Stored items:
========================================================================
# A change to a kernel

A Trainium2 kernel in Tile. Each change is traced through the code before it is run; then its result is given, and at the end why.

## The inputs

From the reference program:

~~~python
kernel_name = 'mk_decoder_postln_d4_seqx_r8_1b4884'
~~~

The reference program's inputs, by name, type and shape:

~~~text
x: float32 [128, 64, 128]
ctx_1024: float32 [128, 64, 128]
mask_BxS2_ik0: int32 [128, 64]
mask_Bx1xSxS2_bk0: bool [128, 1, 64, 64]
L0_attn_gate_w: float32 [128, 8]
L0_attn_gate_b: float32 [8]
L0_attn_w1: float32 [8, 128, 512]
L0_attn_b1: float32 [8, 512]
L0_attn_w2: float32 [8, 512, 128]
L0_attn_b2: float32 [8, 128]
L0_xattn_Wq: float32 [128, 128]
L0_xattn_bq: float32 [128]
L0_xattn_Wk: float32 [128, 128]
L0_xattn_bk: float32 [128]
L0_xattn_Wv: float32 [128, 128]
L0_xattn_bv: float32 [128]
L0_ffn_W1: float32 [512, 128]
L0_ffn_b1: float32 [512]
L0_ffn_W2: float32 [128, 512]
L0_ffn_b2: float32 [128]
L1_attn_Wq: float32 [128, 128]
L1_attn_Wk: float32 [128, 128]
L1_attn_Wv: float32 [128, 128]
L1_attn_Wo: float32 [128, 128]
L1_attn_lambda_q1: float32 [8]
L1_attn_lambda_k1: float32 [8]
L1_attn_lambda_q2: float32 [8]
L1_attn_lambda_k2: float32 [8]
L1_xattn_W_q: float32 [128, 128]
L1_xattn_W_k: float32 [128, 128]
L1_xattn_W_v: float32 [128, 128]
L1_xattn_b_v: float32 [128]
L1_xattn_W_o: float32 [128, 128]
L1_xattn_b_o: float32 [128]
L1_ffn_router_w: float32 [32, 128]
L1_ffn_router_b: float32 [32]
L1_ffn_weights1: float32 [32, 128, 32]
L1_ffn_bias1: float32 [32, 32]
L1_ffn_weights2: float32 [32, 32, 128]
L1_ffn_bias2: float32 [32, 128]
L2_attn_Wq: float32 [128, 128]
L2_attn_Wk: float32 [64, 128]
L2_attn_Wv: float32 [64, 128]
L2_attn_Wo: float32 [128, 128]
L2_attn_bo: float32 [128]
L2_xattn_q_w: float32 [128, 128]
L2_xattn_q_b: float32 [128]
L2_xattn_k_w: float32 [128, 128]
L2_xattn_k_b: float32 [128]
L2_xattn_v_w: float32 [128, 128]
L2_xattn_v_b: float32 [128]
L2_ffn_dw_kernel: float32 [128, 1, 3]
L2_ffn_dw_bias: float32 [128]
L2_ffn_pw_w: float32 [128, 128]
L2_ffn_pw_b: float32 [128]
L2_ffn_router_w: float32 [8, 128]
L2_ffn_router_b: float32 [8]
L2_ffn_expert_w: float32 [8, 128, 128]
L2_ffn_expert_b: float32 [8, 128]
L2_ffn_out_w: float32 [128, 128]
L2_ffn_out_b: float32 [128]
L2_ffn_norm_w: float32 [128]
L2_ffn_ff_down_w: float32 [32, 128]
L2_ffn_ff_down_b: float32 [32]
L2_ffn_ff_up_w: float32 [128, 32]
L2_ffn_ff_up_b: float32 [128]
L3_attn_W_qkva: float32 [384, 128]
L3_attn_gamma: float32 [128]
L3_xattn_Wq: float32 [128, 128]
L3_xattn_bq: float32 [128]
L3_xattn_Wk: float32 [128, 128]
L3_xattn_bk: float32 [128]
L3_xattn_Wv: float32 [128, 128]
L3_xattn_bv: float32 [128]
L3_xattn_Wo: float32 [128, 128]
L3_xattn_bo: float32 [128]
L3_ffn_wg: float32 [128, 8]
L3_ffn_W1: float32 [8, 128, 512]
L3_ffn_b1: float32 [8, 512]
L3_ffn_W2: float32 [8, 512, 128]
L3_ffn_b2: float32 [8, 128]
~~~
========================================================================
WHAT IS NEEDED: Repeat all of the data exactly as given.

ANSWER AREA:
# A change to a kernel

A Trainium2 kernel in Tile. Each change is traced through the code before it is run; then its result is given, and at the end why.

## The inputs

From the reference program:

~~~python
kernel_name = 'mk_decoder_postln_d4_seqx_r8_1b4884'
~~~

The reference program's inputs, by name, type and shape:

~~~text
x: float32 [128, 64, 128]
ctx_1024: float32 [128, 64, 128]
mask_BxS2_ik0: int32 [128, 64]
mask_Bx1xSxS2_bk0: bool [128, 1, 64, 64]
L0_attn_gate_w: float32 [128, 8]
L0_attn_gate_b: float32 [8]
L0_attn_w1: float32 [8, 128, 512]
L0_attn_b1: float32 [8, 512]
L0_attn_w2: float32 [8, 512, 128]
L0_attn_b2: float32 [8, 128]
L0_xattn_Wq: float32 [128, 128]
L0_xattn_bq: float32 [128]
L0_xattn_Wk: float32 [128, 128]
L0_xattn_bk: float32 [128]
L0_xattn_Wv: float32 [128, 128]
L0_xattn_bv: float32 [128]
L0_ffn_W1: float32 [512, 128]
L0_ffn_b1: float32 [512]
L0_ffn_W2: float32 [128, 512]
L0_ffn_b2: float32 [128]
L1_attn_Wq: float32 [128, 128]
L1_attn_Wk: float32 [128, 128]
L1_attn_Wv: float32 [128, 128]
L1_attn_Wo: float32 [128, 128]
L1_attn_lambda_q1: float32 [8]
L1_attn_lambda_k1: float32 [8]
L1_attn_lambda_q2: float32 [8]
L1_attn_lambda_k2: float32 [8]
L1_xattn_W_q: float32 [128, 128]
L1_xattn_W_k: float32 [128, 128]
L1_xattn_W_v: float32 [128, 128]
L1_xattn_b_v: float32 [128]
L1_xattn_W_o: float32 [128, 128]
L1_xattn_b_o: float32 [128]
L1_ffn_router_w: float32 [32, 128]
L1_ffn_router_b: float32 [32]
L1_ffn_weights1: float32 [32, 128, 32]
L1_ffn_bias1: float32 [32, 32]
L1_ffn_weights2: float32 [32, 32, 128]
L1_ffn_bias2: float32 [32, 128]
L2_attn_Wq: float32 [128, 128]
L2_attn_Wk: float32 [64, 128]
L2_attn_Wv: float32 [64, 128]
L2_attn_Wo: float32 [128, 128]
L2_attn_bo: float32 [128]
L2_xattn_q_w: float32 [128, 128]
L2_xattn_q_b: float32 [128]
L2_xattn_k_w: float32 [128, 128]
L2_xattn_k_b: float32 [128]
L2_xattn_v_w: float32 [128, 128]
L2_xattn_v_b: float32 [128]
L2_ffn_dw_kernel: float32 [128, 1, 3]
L2_ffn_dw_bias: float32 [128]
L2_ffn_pw_w: float32 [128, 128]
L2_ffn_pw_b: float32 [128]
L2_ffn_router_w: float32 [8, 128]
L2_ffn_router_b: float32 [8]
L2_ffn_expert_w: float32 [8, 128, 128]
L2_ffn_expert_b: float32 [8, 128]
L2_ffn_out_w: float32 [128, 128]
L2_ffn_out_b: float32 [128]
L2_ffn_norm_w: float32 [128]
L2_ffn_ff_down_w: float32 [32, 128]
L2_ffn_ff_down_b: float32 [32]
L2_ffn_ff_up_w: float32 [128, 32]
L2_ffn_ff_up_b: float32 [128]
L3_attn_W_qkva: float32 [384, 128]
L3_attn_gamma: float32 [128]
L3_xattn_Wq: float32 [128, 128]
L3_xattn_bq: float32 [128]
L3_xattn_Wk: float32 [128, 128]
L3_xattn_bk: float32 [128]
L3_xattn_Wv: float32 [128, 128]
L3_xattn_bv: float32 [128]
L3_xattn_Wo: float32 [128, 128]
L3_xattn_bo: float32 [128]
L3_ffn_wg: float32 [128, 8]
L3_ffn_W1: float32 [8, 128, 512]
L3_ffn_b1: float32 [8, 512]
L3_ffn_W2: float32 [8, 512, 128]
L3_ffn_b2: float32 [8, 128]
~~~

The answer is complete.